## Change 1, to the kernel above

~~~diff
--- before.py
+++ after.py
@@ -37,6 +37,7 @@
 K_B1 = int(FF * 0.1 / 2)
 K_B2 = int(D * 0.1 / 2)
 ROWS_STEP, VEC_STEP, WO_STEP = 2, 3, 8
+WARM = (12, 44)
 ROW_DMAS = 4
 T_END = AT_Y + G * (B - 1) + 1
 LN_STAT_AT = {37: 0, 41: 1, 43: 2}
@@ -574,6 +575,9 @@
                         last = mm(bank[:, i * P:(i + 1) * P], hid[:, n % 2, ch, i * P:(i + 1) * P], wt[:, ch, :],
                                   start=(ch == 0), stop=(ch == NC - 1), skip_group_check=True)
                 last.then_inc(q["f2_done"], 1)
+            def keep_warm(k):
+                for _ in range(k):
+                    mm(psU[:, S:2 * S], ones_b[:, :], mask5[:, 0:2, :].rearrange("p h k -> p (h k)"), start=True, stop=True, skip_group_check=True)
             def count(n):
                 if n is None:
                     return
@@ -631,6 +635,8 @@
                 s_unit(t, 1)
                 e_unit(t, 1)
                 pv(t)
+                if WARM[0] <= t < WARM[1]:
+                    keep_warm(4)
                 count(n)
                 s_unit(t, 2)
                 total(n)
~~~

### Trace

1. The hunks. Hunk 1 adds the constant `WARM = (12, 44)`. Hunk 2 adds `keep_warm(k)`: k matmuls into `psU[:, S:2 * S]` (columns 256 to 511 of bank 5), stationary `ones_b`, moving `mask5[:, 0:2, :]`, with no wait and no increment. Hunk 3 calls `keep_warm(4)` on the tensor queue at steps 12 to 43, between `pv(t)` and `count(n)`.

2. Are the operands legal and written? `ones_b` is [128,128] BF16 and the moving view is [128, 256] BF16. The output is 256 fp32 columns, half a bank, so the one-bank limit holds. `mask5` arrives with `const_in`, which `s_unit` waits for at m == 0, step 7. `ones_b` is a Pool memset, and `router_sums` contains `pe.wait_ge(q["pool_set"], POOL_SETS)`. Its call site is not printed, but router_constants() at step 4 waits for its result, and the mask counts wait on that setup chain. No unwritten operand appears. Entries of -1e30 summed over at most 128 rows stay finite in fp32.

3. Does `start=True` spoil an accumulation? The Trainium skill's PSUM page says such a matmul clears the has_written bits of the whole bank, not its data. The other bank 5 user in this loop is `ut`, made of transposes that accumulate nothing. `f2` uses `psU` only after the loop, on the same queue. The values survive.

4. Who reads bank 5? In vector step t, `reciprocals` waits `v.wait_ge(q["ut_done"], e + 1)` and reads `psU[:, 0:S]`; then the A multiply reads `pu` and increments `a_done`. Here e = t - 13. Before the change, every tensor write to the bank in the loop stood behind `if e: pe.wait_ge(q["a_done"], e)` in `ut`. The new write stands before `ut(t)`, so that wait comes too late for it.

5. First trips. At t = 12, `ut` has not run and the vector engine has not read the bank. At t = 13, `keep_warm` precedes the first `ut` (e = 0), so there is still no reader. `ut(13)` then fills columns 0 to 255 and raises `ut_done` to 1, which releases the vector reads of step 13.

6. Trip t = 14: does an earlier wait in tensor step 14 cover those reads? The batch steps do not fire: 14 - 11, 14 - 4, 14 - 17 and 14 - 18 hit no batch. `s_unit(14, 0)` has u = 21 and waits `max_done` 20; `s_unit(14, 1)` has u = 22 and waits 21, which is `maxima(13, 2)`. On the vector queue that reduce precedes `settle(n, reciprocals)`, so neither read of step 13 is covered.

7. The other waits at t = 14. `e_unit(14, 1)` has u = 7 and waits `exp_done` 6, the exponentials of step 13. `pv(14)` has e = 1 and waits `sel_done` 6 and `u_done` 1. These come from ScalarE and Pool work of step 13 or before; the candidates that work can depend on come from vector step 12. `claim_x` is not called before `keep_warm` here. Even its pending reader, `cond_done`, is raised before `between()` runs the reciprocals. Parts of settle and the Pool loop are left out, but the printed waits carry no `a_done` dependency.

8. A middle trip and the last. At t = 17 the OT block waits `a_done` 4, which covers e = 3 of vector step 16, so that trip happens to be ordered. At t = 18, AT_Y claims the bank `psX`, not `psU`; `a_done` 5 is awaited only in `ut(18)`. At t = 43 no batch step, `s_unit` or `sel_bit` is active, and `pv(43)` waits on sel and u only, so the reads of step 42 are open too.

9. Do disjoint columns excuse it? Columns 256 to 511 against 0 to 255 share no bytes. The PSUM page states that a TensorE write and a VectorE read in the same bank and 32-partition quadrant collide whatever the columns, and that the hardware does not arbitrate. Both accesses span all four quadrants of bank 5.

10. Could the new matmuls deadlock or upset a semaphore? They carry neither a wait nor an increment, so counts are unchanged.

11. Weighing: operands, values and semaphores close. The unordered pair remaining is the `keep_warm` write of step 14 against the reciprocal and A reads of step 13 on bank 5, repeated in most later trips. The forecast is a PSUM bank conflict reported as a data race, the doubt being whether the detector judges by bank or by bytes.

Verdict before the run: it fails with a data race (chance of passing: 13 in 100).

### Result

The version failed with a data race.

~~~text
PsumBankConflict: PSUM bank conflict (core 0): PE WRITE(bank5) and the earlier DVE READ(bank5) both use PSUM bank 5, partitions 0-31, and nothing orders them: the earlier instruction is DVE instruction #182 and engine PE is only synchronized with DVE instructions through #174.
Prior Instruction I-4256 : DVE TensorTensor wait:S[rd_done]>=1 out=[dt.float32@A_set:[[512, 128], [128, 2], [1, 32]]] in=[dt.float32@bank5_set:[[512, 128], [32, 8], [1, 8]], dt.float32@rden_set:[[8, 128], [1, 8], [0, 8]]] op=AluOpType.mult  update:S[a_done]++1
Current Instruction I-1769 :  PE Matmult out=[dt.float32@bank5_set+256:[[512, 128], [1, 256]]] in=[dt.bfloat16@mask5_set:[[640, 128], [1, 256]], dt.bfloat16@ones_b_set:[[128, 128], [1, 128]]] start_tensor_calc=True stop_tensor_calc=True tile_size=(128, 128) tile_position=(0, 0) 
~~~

### Task
Looking back over the data above, restate word for word the lines that begin at the line with "s_unit(t, 2)" and end at the line with "1. The hunks.", inclusive.

### Expected answer
                 s_unit(t, 2)
                 total(n)
~~~

### Trace

1. The hunks. Hunk 1 adds the constant `WARM = (12, 44)`. Hunk 2 adds `keep_warm(k)`: k matmuls into `psU[:, S:2 * S]` (columns 256 to 511 of bank 5), stationary `ones_b`, moving `mask5[:, 0:2, :]`, with no wait and no increment. Hunk 3 calls `keep_warm(4)` on the tensor queue at steps 12 to 43, between `pv(t)` and `count(n)`.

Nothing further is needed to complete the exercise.